Наконец, озабоченность вызывает то, как демократы иногда реагируют на популистских лидеров и популистские партии. В ряде стран непопулистские партии – а также иногда и государственные СМИ – реагировали тем, что возводили вокруг популистов «санитарный кордон»: никакого сотрудничества с ними, разумеется, никаких политических коалиций, никаких телевизионных дебатов и никаких уступок ни по одному из их требований. В некоторых случаях проблемы с такого рода стратегиями исключения были очевидны с самого начала. Например, Николя Саркози утверждал, что Национальный фронт не разделяет основные французские республиканские ценности, а сам в то же время скопировал иммиграционную политику Национального фронта, превратив свою партию в некое подобие «облегченного варианта» НФ. Такое очевидное лицемерие в корне подорвало любую стратегию, направленную против НФ. Менее очевиден тот факт, что сговор всех политических акторов, кроме популистов, с целью исключить этих последних из политического процесса, немедленно повышает доверие к утверждению популистов, что властные партии создали «картель»: популисты получают большое удовольствие, показывая, что все их соперники одним миром мазаны, несмотря на заявленные идеологические различия, – отсюда стремление даже названия этих партий соединять в одно, чтобы усилить впечатление, что только у популистов есть подлинное альтернативное решение. (Например, во Франции Марин Ле Пен использовала акроним UMPS, соединяя в одно целое названия правой партии Саркози и партии социалистов.)
Помимо всех этих практических задач – которые в основном связаны с выработкой политических стратегий, способных обуздать аппетиты популистов, – есть и еще одна важная проблема. Я утверждал, что проблема с популистами заключается в том, что они исключают. Так что же мы можем сделать в ответ? Исключить их! Я также неоднократно показывал, что популисты – убежденные антиплюралисты. Так чего же мы добиваемся, исключая их? Накладываем ограничения на плюрализм. Что-то здесь явно не так. Можно вспомнить, что придавало нападкам Уоллеса на либералов такую силу и убедительность: он утверждал, что «самые большие мракобесы те… кто называет мракобесами других»[130].
Я полагаю, что пока популисты остаются в рамках закона – например, не разжигают ненависть и не подстрекают к насилию, – другие политические акторы (и представители СМИ) обязаны вступать с ними во взаимодействие. Когда они получают места в парламенте, они являются представителями своих избирателей; игнорировать популистов – только усиливать у их электората впечатление, что «правящие элиты» бросили их на произвол судьбы, да и вообще никогда ими не интересовались. Но разговаривать с популистами – не значит говорить, как популисты.
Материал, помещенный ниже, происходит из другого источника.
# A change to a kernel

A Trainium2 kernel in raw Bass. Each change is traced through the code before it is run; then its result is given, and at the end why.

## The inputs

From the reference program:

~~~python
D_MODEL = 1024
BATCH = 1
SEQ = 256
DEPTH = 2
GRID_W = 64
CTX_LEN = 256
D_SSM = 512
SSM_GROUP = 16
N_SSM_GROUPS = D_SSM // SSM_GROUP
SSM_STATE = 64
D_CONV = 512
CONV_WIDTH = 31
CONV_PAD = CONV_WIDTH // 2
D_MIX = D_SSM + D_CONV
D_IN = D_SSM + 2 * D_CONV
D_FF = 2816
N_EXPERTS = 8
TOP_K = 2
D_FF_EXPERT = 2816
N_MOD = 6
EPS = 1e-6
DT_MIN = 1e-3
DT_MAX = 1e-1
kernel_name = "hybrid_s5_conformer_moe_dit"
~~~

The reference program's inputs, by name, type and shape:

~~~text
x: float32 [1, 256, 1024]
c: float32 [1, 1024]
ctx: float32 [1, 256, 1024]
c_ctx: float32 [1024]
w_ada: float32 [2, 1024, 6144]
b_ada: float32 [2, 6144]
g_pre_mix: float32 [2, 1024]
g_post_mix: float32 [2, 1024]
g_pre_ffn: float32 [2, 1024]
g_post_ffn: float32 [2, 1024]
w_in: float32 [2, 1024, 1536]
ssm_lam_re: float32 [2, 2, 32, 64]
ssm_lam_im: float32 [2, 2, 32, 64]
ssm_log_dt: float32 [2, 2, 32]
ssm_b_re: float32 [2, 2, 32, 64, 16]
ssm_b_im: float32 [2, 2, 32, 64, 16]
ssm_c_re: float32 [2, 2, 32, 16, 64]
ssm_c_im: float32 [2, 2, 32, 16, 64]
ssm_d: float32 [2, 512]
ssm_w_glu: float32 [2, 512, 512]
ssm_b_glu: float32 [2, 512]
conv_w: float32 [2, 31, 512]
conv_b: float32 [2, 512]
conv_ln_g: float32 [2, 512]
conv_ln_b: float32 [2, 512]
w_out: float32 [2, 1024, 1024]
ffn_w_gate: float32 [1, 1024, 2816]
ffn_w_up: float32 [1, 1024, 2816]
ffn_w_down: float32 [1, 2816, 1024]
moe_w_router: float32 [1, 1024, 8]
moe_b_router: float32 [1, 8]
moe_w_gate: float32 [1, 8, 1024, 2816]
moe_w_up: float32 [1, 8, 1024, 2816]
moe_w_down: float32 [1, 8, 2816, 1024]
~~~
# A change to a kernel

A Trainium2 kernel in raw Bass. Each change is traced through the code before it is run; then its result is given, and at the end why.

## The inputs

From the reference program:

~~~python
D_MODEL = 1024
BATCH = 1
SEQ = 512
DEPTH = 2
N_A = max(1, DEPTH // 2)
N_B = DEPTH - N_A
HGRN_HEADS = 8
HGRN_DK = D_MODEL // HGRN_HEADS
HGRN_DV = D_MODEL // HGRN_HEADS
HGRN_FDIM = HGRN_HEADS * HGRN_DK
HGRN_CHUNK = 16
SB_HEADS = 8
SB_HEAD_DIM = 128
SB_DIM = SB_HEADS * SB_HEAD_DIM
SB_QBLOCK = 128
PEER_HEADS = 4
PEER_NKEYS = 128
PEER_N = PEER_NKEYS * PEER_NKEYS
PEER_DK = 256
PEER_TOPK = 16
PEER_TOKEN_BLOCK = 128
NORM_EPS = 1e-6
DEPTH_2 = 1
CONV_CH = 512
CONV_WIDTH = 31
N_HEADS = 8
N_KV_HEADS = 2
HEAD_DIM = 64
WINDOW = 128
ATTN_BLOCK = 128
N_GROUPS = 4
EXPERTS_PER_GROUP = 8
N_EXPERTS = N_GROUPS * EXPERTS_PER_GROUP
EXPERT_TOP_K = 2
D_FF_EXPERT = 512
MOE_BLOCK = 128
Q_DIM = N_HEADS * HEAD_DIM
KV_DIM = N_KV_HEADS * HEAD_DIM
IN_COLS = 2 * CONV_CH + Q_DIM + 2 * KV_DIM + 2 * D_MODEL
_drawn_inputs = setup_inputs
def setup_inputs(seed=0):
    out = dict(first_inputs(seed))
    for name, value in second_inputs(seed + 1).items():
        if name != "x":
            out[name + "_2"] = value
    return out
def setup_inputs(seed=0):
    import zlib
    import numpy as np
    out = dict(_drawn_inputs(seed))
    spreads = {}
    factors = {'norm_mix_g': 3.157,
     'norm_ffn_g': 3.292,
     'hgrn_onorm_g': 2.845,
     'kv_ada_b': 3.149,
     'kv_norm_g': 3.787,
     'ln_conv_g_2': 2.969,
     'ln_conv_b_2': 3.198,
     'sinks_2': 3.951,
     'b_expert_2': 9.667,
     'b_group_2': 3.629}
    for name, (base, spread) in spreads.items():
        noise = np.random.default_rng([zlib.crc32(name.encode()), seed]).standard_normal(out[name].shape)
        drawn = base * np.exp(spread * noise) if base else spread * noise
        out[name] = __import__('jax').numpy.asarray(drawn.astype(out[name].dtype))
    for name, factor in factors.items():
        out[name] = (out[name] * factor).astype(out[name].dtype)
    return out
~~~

Можно серьезно отнестись к их политическим заявлениям, не принимая их при этом за чистую монету. В частности, вовсе не обязательно соглашаться с тем, как популисты преподносят те или иные проблемы. Вспомним пример, который мы приводили выше: были ли во Франции 1980-х миллионы безработных? Да. Были ли все рабочие места захвачены «иммигрантами», как пытался убедить свой электорат Национальный фронт? Разумеется, нет.
Смысл не в том, что правильные аргументы и неоспоримые доказательства гарантированно помогут разгромить популистов в парламентах, в публичных дебатах и в конце концов на избирательных участках. Если правда, что популисты всегда взывают к некоему символическому образу «истинного народа», привлекательность этого образа не исчезнет автоматически только потому, что избирателям будет предоставлена достоверная статистика относительно той или иной сферы общественной жизни. Но это и не означает, что правильные аргументы и факты вообще не имеют значения. Например, многие из тех, кто поддерживал Уоллеса во время президентской избирательной компании 1968 г., отвернулись от него после того, как профсоюзы стали забрасывать своих членов информацией о реальном положении «рабочего человека» в Алабаме и о том, как мало сделал Уоллес на посту губернатора, чтобы облегчить это положение[131].